### [WHAT THIS TASK INVOLVES]
Exact copies of the line with "for i in range(first, first" and of all lines after it through the end of the entries are required, and no other lines.

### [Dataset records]
== == ==

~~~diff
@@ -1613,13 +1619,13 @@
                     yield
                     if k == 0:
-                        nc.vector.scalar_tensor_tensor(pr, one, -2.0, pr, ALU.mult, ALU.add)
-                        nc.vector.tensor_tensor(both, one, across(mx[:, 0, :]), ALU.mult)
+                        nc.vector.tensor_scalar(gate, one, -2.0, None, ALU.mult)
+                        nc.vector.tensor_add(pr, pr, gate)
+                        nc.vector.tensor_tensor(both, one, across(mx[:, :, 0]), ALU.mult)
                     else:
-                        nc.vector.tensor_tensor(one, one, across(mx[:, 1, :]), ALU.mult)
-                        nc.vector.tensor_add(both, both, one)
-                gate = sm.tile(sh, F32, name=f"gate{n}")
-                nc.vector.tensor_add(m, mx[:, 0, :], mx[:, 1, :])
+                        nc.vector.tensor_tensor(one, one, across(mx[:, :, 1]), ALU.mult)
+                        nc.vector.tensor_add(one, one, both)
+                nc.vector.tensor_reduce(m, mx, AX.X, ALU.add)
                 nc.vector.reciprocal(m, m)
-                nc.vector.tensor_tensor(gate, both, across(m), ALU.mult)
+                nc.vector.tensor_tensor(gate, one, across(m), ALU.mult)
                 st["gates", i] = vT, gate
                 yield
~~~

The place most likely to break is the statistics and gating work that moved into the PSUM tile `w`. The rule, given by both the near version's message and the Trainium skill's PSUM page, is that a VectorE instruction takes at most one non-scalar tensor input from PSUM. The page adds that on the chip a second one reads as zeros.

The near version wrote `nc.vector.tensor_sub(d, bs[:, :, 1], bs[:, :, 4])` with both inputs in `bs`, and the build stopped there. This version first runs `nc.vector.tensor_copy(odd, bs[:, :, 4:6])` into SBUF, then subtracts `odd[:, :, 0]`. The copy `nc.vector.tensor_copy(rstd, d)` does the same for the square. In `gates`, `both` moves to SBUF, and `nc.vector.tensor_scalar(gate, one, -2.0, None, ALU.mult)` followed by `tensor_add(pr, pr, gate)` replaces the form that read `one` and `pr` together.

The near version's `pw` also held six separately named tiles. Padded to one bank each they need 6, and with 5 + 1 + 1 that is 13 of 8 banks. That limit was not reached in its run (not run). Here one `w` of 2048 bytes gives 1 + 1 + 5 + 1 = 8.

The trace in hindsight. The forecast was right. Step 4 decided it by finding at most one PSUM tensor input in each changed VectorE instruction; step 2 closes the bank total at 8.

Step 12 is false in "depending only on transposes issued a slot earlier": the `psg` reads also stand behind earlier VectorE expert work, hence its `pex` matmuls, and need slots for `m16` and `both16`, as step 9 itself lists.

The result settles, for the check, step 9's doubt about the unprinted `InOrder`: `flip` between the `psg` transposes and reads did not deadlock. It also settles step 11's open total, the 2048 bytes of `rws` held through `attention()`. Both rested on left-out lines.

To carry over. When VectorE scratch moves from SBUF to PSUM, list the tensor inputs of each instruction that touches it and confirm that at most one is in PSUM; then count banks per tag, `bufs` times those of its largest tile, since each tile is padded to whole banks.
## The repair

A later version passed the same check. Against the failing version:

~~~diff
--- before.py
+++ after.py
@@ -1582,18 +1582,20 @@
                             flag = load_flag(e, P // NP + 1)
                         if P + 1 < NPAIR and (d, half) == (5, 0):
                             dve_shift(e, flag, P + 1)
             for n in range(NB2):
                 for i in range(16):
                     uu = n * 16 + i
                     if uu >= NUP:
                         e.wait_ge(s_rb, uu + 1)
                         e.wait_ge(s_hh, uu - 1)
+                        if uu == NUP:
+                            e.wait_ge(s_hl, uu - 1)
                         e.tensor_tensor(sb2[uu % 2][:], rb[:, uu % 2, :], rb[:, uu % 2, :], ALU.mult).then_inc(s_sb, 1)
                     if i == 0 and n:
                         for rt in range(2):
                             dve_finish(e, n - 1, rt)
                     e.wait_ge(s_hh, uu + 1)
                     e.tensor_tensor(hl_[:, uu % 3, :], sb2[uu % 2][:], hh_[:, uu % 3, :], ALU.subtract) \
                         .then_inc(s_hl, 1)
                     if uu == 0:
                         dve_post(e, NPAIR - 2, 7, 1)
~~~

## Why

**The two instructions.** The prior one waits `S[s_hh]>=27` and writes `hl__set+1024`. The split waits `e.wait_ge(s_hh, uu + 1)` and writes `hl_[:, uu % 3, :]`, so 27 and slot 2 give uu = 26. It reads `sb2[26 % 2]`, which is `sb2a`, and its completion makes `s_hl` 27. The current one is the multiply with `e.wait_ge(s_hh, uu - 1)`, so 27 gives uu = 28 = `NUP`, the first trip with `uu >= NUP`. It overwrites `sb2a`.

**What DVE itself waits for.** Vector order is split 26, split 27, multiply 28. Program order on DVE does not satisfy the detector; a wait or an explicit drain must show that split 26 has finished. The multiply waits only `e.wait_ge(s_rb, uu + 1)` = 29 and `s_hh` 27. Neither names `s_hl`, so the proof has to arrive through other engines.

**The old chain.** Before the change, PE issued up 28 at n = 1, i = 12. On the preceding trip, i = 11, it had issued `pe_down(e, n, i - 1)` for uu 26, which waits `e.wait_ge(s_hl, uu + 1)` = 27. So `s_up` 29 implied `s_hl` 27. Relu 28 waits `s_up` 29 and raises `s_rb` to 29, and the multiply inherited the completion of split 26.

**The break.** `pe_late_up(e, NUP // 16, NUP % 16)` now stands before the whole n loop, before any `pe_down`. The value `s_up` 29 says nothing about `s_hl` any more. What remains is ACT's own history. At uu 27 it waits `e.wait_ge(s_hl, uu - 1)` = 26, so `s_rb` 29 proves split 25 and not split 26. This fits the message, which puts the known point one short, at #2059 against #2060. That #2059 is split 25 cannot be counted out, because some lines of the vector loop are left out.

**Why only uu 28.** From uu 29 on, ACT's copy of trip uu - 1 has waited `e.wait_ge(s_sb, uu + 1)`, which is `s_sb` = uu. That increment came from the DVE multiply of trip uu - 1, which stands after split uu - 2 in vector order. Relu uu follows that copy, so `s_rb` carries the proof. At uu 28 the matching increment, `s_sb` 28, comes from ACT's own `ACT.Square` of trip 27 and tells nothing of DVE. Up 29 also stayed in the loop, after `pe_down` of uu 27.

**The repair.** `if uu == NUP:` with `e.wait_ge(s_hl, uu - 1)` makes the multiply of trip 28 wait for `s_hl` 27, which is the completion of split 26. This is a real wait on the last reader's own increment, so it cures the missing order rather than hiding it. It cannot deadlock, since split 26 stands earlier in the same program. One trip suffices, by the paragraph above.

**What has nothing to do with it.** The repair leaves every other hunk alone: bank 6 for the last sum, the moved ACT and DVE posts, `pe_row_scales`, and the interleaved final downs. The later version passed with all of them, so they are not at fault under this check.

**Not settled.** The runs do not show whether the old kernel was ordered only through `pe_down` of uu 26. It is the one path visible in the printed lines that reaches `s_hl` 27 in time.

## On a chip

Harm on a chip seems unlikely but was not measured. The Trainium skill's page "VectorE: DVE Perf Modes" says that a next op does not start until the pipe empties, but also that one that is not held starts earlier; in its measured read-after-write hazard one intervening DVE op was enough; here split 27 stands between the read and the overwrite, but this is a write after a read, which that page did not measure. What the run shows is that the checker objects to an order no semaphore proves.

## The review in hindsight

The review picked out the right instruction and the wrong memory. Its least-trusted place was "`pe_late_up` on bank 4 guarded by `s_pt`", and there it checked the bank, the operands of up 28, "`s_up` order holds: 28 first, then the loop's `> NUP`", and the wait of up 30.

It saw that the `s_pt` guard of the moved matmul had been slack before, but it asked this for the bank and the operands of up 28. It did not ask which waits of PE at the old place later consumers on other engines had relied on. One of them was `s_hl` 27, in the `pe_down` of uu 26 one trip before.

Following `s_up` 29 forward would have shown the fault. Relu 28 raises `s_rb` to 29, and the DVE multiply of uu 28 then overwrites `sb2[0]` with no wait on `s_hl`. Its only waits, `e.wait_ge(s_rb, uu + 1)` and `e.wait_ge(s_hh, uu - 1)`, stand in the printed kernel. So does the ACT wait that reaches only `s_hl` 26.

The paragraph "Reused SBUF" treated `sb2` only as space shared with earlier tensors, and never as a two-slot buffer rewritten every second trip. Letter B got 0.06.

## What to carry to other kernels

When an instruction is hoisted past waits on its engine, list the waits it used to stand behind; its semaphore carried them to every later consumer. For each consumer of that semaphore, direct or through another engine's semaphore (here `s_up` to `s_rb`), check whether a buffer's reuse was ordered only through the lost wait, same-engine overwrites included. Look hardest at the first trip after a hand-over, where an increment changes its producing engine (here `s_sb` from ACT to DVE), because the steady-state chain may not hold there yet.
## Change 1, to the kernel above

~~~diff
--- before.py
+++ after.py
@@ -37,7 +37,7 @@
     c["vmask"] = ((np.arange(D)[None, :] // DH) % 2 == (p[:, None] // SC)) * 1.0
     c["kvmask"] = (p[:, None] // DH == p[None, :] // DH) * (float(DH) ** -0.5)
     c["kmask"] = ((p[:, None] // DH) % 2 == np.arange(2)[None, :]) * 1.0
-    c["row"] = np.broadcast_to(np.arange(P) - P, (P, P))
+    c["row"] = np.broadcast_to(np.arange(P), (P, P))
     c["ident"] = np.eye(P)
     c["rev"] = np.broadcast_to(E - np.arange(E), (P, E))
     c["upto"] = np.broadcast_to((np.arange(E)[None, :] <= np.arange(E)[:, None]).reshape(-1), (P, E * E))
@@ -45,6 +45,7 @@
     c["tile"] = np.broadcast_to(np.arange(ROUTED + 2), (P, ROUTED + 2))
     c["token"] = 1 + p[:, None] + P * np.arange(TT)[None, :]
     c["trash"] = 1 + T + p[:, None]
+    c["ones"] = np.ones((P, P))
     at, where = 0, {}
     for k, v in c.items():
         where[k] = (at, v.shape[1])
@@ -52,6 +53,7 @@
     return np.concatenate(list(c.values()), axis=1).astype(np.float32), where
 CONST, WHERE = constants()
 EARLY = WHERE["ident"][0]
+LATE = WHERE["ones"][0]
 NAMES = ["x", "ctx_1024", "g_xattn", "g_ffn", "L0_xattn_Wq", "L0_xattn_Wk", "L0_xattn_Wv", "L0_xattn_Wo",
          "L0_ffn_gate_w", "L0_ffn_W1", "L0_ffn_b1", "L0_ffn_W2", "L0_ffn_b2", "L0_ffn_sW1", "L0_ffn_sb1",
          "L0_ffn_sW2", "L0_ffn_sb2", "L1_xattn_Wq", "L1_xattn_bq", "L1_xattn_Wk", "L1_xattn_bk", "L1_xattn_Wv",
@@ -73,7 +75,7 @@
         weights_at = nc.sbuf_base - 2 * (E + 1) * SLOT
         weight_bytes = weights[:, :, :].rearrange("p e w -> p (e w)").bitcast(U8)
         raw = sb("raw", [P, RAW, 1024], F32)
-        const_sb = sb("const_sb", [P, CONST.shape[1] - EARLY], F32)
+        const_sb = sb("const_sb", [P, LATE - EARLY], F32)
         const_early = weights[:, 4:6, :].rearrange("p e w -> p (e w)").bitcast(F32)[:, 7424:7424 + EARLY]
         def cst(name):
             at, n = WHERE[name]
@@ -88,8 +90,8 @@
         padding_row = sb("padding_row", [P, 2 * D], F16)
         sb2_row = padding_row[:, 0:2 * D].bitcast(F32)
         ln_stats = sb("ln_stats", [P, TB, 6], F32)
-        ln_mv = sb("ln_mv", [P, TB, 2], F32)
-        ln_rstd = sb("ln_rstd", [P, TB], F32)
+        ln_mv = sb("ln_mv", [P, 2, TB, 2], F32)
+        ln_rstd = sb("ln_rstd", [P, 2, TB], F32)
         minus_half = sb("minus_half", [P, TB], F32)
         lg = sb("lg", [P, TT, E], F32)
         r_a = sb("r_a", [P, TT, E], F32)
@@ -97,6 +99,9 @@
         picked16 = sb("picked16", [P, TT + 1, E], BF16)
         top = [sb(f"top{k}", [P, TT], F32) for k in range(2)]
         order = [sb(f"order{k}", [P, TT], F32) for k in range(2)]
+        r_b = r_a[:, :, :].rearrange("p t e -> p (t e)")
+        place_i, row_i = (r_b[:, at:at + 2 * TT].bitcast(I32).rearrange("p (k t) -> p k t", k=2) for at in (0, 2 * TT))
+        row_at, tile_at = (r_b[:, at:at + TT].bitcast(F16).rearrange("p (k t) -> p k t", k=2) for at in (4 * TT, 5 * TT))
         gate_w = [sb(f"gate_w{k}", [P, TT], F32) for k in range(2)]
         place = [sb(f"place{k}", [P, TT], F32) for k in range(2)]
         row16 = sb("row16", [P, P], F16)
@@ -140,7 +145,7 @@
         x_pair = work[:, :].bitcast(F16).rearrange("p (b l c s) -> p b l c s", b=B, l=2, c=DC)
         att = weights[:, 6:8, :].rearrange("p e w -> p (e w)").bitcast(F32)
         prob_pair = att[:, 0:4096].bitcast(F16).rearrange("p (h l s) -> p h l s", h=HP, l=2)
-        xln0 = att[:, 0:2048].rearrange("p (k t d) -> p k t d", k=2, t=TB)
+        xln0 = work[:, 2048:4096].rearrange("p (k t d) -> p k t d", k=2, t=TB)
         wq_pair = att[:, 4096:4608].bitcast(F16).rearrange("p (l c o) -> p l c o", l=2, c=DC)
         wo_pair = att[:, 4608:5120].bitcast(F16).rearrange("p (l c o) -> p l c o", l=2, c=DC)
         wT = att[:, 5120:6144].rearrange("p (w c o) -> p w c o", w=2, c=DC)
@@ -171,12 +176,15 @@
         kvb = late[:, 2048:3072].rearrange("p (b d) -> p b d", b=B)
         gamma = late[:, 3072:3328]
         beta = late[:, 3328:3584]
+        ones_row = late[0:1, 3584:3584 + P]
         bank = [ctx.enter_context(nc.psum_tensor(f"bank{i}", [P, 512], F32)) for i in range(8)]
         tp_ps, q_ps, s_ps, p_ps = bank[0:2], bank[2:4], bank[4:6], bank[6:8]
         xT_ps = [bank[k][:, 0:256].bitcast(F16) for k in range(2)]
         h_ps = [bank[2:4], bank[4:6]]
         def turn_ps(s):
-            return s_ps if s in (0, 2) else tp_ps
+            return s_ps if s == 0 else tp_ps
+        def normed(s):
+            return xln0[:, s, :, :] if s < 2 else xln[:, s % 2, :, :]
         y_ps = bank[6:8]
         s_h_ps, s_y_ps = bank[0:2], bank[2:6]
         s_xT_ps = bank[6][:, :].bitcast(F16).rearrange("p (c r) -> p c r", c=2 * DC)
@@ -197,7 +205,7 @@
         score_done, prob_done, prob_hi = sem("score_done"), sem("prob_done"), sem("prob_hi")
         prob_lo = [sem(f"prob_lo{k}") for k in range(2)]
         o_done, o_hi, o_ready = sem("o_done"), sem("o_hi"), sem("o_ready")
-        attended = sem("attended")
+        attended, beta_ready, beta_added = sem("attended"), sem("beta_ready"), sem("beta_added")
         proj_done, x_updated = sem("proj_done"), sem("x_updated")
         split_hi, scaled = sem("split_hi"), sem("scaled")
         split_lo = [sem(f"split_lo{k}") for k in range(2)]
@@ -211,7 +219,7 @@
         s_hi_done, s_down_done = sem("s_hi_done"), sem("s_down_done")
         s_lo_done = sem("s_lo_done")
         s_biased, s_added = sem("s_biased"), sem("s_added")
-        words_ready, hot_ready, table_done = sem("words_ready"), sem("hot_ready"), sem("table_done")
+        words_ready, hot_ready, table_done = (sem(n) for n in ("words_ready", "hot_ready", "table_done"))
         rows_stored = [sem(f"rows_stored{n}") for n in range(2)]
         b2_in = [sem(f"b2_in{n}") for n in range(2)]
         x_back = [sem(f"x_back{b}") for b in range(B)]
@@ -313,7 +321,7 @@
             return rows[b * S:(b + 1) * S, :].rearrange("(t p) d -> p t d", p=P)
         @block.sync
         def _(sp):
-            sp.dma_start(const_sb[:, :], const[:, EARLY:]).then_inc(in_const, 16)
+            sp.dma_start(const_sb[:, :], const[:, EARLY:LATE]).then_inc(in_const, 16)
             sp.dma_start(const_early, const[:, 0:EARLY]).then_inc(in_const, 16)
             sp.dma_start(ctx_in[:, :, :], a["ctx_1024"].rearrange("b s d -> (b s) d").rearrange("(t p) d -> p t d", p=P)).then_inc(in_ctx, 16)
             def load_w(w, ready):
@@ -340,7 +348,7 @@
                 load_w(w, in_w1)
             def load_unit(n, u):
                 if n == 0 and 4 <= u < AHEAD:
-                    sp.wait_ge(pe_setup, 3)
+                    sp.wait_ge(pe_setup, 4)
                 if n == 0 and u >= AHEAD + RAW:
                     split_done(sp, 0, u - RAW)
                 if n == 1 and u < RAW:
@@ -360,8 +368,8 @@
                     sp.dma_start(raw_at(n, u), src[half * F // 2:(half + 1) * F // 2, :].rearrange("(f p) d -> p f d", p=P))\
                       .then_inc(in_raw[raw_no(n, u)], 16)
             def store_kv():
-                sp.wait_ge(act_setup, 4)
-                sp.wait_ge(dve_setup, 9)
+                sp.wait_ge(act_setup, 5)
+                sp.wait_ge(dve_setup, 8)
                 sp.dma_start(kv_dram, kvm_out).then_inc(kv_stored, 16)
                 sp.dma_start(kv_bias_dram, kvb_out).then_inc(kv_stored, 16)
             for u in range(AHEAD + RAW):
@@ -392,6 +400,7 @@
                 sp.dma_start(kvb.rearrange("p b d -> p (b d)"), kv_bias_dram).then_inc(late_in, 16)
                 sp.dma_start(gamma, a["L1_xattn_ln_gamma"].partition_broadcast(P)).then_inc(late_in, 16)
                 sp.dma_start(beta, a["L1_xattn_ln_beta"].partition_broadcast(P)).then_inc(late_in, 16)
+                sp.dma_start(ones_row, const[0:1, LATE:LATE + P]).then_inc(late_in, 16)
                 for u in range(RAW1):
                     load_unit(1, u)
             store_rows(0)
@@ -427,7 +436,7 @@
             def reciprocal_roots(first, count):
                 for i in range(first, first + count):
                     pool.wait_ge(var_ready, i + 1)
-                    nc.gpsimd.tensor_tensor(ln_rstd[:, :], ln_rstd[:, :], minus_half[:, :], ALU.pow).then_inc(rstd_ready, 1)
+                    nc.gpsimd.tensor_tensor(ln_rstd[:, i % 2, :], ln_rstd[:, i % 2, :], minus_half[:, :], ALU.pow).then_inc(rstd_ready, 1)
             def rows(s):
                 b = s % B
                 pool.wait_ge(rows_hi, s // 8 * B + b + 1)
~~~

== == ==

### [RESPONSE TO THE EXERCISE]
                 for i in range(first, first + count):
                     pool.wait_ge(var_ready, i + 1)
-                    nc.gpsimd.tensor_tensor(ln_rstd[:, :], ln_rstd[:, :], minus_half[:, :], ALU.pow).then_inc(rstd_ready, 1)
+                    nc.gpsimd.tensor_tensor(ln_rstd[:, i % 2, :], ln_rstd[:, i % 2, :], minus_half[:, :], ALU.pow).then_inc(rstd_ready, 1)
             def rows(s):
                 b = s % B
                 pool.wait_ge(rows_hi, s // 8 * B + b + 1)
~~~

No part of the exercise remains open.